**REQUIRED ACTION**
Find the line with "Verdict before the". Transcribe it and each later line of the data exactly, up to and including the last.

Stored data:
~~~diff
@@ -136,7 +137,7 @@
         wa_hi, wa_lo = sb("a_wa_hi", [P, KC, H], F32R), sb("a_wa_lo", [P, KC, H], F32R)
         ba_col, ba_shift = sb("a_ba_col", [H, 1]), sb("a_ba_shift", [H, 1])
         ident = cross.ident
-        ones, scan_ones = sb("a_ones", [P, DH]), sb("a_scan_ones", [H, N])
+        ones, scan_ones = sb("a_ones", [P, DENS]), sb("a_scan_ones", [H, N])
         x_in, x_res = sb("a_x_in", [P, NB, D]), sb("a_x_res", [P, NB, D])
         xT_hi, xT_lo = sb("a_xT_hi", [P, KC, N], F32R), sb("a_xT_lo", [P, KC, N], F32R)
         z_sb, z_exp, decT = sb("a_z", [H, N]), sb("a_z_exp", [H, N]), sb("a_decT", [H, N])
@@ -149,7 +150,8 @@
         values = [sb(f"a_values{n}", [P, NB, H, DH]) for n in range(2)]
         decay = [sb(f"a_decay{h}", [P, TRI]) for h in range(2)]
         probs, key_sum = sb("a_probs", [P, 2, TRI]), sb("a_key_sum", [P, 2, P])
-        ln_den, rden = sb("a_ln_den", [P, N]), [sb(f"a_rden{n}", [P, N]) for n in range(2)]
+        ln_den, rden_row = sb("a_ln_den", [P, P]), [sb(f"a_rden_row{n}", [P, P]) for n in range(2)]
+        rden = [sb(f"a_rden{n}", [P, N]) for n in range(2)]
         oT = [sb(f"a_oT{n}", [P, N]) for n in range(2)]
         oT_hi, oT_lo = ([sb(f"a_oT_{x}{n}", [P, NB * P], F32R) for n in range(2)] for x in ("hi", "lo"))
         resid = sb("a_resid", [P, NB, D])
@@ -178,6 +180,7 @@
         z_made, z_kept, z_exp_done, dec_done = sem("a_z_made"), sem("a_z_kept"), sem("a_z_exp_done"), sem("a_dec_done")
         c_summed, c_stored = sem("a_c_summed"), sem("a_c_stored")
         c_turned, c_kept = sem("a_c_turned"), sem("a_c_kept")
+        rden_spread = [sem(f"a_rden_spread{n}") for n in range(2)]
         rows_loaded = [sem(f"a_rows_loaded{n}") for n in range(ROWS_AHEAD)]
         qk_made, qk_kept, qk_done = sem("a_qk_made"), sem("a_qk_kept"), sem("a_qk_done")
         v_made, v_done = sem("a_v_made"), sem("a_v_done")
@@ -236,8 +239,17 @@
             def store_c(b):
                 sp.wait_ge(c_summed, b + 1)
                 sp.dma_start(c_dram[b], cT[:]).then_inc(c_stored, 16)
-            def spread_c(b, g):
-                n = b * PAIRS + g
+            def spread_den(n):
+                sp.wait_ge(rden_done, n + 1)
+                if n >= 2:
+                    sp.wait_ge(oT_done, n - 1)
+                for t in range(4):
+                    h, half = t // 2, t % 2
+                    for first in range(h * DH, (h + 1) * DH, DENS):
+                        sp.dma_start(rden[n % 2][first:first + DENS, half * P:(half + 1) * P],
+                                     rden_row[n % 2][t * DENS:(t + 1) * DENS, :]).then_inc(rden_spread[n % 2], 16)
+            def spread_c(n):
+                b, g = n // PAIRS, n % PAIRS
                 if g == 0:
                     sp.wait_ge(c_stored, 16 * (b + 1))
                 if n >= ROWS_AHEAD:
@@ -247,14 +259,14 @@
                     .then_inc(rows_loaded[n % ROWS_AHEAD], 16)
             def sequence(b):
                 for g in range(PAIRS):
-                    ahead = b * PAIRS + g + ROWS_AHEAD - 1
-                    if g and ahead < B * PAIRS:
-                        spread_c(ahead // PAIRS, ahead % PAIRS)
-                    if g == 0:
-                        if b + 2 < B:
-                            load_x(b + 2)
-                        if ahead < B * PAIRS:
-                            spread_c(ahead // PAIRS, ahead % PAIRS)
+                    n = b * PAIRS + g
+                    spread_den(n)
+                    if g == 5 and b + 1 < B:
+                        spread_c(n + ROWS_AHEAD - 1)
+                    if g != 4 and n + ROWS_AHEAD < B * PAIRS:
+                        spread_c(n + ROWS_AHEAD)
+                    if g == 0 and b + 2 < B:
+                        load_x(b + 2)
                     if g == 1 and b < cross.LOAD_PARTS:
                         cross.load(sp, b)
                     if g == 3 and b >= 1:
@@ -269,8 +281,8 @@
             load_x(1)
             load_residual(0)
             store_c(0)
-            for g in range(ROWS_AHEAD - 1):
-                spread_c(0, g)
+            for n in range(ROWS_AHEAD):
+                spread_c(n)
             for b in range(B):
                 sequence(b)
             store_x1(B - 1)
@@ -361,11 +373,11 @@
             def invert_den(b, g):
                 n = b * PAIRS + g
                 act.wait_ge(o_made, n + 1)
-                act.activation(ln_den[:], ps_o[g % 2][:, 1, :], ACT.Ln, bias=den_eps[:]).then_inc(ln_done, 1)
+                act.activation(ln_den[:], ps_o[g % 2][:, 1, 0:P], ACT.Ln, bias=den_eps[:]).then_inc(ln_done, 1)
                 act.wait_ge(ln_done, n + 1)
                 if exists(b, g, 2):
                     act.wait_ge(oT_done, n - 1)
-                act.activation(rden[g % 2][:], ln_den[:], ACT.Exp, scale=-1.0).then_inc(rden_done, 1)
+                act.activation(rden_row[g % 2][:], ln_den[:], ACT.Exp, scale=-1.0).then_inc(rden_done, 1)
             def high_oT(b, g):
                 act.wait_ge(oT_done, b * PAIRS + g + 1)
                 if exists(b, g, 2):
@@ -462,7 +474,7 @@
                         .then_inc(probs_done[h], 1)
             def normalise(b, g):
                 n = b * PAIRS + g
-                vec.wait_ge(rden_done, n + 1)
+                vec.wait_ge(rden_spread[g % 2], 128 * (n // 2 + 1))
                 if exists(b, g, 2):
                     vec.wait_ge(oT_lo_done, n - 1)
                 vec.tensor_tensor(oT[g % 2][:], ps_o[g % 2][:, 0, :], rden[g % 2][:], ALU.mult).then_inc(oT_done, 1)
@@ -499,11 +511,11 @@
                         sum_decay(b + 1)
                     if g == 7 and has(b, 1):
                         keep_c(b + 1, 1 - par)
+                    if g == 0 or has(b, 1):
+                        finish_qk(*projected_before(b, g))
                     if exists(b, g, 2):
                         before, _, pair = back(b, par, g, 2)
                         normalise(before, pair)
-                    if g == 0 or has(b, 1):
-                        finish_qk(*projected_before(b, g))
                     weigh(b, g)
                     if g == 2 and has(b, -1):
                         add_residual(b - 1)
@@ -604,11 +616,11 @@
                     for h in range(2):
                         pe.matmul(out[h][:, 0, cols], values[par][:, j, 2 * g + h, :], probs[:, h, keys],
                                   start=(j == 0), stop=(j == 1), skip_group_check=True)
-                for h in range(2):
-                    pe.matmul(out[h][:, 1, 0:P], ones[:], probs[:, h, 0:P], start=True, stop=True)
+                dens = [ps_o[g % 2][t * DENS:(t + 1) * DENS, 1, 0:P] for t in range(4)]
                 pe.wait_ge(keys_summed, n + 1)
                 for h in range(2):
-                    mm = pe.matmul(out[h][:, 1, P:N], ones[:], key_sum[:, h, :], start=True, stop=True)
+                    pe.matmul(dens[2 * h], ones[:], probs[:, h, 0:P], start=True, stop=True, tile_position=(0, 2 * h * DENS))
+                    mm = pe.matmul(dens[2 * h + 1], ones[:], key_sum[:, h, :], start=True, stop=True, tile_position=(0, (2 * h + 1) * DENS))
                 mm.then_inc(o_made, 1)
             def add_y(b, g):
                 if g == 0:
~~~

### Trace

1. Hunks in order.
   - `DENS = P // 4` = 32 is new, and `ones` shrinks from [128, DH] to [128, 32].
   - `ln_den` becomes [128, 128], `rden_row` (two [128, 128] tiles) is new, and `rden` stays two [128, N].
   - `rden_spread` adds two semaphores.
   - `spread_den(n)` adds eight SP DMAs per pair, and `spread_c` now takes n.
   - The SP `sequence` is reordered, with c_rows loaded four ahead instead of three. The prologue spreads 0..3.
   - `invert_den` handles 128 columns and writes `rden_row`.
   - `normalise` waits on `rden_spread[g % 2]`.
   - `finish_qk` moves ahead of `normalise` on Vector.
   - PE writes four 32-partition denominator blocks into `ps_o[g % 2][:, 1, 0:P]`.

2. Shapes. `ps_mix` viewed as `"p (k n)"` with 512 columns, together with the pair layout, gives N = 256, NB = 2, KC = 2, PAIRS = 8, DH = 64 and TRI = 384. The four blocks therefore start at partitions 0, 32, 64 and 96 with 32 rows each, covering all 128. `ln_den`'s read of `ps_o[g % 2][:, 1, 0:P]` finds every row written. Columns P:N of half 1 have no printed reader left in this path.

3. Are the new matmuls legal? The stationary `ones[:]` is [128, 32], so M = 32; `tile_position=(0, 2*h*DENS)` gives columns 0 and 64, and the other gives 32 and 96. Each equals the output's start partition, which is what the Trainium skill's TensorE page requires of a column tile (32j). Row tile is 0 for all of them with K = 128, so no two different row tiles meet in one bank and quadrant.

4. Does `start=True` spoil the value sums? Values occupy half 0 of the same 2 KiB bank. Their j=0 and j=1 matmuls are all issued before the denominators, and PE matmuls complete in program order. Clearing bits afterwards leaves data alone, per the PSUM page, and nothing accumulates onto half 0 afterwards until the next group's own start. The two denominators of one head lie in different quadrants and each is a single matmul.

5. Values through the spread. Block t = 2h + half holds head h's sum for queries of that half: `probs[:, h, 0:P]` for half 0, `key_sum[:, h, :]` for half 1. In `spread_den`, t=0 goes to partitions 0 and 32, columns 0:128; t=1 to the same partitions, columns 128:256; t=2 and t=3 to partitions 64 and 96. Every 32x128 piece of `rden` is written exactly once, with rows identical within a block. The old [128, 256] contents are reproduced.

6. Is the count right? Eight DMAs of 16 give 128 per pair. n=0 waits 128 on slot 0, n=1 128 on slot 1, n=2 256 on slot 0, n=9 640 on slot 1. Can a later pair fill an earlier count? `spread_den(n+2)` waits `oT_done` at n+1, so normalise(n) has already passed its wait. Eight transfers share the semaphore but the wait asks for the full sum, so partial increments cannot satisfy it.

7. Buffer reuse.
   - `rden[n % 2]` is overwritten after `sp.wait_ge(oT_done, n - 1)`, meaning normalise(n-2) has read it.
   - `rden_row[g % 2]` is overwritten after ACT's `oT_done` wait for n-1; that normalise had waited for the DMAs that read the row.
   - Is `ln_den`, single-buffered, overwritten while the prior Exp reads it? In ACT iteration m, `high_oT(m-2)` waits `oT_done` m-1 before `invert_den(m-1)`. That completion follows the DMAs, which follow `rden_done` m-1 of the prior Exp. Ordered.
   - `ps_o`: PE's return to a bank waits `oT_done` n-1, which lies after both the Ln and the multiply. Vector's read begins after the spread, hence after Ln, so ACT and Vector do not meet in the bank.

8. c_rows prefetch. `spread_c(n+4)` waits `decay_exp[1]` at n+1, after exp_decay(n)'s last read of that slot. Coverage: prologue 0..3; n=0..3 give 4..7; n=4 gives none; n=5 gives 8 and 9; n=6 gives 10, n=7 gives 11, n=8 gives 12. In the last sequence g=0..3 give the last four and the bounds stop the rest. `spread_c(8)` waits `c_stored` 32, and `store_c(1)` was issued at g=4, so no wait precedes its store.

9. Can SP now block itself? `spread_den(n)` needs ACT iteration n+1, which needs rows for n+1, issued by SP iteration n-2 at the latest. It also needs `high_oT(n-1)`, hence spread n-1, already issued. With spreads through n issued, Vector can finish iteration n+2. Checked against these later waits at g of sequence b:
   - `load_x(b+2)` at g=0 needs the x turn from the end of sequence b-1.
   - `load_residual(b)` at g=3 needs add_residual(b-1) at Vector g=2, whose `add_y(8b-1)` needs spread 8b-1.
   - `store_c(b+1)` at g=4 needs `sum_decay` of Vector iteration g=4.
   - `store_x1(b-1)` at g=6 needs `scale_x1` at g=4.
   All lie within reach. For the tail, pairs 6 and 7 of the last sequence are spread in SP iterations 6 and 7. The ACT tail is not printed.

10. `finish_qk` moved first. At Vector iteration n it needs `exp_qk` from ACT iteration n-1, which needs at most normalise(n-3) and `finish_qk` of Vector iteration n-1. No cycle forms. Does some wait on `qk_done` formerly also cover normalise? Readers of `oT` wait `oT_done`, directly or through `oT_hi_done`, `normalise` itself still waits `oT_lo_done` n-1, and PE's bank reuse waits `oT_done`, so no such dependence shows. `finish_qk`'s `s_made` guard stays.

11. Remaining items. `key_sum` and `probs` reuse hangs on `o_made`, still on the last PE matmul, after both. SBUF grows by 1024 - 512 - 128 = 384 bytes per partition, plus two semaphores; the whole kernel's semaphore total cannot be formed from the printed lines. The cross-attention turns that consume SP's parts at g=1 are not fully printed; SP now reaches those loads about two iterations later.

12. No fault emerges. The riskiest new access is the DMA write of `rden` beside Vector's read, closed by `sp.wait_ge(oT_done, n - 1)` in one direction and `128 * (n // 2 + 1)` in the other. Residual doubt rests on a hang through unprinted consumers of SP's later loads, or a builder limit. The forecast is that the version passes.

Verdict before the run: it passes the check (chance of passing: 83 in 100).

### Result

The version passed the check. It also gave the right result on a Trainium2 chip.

**ANSWER TO THIS EXERCISE**
Verdict before the run: it passes the check (chance of passing: 83 in 100).

### Result

The version passed the check. It also gave the right result on a Trainium2 chip.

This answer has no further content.